● **Extracted information**:
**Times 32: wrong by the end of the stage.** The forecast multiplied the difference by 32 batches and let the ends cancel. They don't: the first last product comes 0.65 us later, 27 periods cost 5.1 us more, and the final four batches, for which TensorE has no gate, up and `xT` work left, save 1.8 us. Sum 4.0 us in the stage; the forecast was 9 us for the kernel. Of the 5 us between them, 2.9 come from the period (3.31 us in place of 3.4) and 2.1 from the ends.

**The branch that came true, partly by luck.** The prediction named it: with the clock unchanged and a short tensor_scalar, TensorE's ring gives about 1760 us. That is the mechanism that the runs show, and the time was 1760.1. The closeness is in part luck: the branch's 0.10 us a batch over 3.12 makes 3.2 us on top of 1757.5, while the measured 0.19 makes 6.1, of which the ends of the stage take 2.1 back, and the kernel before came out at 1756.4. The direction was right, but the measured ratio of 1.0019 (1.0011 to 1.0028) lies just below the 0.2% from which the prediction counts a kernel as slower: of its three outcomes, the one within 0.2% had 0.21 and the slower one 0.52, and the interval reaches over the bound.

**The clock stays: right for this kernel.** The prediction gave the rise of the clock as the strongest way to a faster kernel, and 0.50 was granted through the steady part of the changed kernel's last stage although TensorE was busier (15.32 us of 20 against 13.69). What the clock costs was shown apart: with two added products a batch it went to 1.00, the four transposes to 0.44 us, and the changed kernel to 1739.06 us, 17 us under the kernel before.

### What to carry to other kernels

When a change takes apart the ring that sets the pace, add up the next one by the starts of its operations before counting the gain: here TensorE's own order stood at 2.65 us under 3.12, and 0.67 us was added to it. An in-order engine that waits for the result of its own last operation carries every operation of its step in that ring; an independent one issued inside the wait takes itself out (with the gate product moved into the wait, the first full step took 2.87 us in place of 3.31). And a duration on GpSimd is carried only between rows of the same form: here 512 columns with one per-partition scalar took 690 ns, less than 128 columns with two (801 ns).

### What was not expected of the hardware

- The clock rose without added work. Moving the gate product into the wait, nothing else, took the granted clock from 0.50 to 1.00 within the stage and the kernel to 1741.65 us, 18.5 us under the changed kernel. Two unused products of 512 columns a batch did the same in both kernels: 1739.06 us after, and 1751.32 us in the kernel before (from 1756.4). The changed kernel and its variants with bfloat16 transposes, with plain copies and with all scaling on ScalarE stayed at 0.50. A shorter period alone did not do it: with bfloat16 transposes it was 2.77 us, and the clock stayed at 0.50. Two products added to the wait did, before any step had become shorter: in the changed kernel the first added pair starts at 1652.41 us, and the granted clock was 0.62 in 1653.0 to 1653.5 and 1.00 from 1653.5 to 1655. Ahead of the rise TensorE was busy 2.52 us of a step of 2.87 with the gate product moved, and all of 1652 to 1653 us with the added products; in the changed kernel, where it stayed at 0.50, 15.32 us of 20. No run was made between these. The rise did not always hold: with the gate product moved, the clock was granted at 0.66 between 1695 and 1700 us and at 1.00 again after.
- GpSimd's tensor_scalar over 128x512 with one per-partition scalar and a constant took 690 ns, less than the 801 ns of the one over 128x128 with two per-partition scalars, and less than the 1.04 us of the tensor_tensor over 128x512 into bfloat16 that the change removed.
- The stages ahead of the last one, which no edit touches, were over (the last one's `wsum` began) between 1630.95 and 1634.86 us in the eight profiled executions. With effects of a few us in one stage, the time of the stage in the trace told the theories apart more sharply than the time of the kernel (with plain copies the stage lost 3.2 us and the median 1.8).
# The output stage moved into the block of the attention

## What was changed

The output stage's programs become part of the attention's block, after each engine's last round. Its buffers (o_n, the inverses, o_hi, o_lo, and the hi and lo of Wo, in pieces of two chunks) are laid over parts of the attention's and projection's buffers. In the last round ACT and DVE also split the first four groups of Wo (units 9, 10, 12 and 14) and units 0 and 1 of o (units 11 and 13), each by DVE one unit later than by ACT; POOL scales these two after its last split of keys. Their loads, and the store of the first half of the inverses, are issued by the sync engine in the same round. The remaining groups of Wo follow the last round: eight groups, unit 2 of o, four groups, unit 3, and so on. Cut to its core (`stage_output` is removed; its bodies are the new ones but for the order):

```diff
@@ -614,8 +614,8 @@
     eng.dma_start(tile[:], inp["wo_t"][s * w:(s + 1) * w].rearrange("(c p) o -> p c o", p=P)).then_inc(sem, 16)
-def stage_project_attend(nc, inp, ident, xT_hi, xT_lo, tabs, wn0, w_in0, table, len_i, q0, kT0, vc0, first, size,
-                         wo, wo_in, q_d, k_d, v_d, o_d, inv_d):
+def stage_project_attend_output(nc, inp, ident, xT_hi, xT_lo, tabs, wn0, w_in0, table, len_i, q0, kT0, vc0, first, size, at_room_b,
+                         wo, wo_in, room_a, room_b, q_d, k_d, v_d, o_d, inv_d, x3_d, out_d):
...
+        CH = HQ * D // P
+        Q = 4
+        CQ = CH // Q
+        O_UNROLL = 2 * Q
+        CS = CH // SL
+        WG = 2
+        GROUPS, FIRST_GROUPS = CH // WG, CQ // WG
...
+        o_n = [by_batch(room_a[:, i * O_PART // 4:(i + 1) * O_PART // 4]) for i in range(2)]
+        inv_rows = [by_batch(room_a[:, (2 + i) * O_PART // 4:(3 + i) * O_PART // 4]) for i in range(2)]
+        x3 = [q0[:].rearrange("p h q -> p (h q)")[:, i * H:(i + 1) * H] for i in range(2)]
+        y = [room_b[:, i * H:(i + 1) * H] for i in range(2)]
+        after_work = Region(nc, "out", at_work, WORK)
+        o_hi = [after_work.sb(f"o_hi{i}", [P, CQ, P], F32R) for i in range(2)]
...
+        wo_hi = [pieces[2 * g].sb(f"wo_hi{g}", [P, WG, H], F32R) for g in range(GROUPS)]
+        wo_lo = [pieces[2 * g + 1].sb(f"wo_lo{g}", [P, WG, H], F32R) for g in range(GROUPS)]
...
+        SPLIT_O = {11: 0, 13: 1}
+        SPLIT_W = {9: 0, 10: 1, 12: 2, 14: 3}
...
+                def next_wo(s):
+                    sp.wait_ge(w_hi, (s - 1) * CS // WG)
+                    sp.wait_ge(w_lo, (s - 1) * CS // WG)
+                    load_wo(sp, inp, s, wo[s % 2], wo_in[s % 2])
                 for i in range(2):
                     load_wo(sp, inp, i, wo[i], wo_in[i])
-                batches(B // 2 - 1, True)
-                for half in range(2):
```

● **To do**:
All lines of the material that contain the word "ring" should be listed.

● **Problem solution**:
**The branch that came true, partly by luck.** The prediction named it: with the clock unchanged and a short tensor_scalar, TensorE's ring gives about 1760 us. That is the mechanism that the runs show, and the time was 1760.1. The closeness is in part luck: the branch's 0.10 us a batch over 3.12 makes 3.2 us on top of 1757.5, while the measured 0.19 makes 6.1, of which the ends of the stage take 2.1 back, and the kernel before came out at 1756.4. The direction was right, but the measured ratio of 1.0019 (1.0011 to 1.0028) lies just below the 0.2% from which the prediction counts a kernel as slower: of its three outcomes, the one within 0.2% had 0.21 and the slower one 0.52, and the interval reaches over the bound.
When a change takes apart the ring that sets the pace, add up the next one by the starts of its operations before counting the gain: here TensorE's own order stood at 2.65 us under 3.12, and 0.67 us was added to it. An in-order engine that waits for the result of its own last operation carries every operation of its step in that ring; an independent one issued inside the wait takes itself out (with the gate product moved into the wait, the first full step took 2.87 us in place of 3.31). And a duration on GpSimd is carried only between rows of the same form: here 512 columns with one per-partition scalar took 690 ns, less than 128 columns with two (801 ns).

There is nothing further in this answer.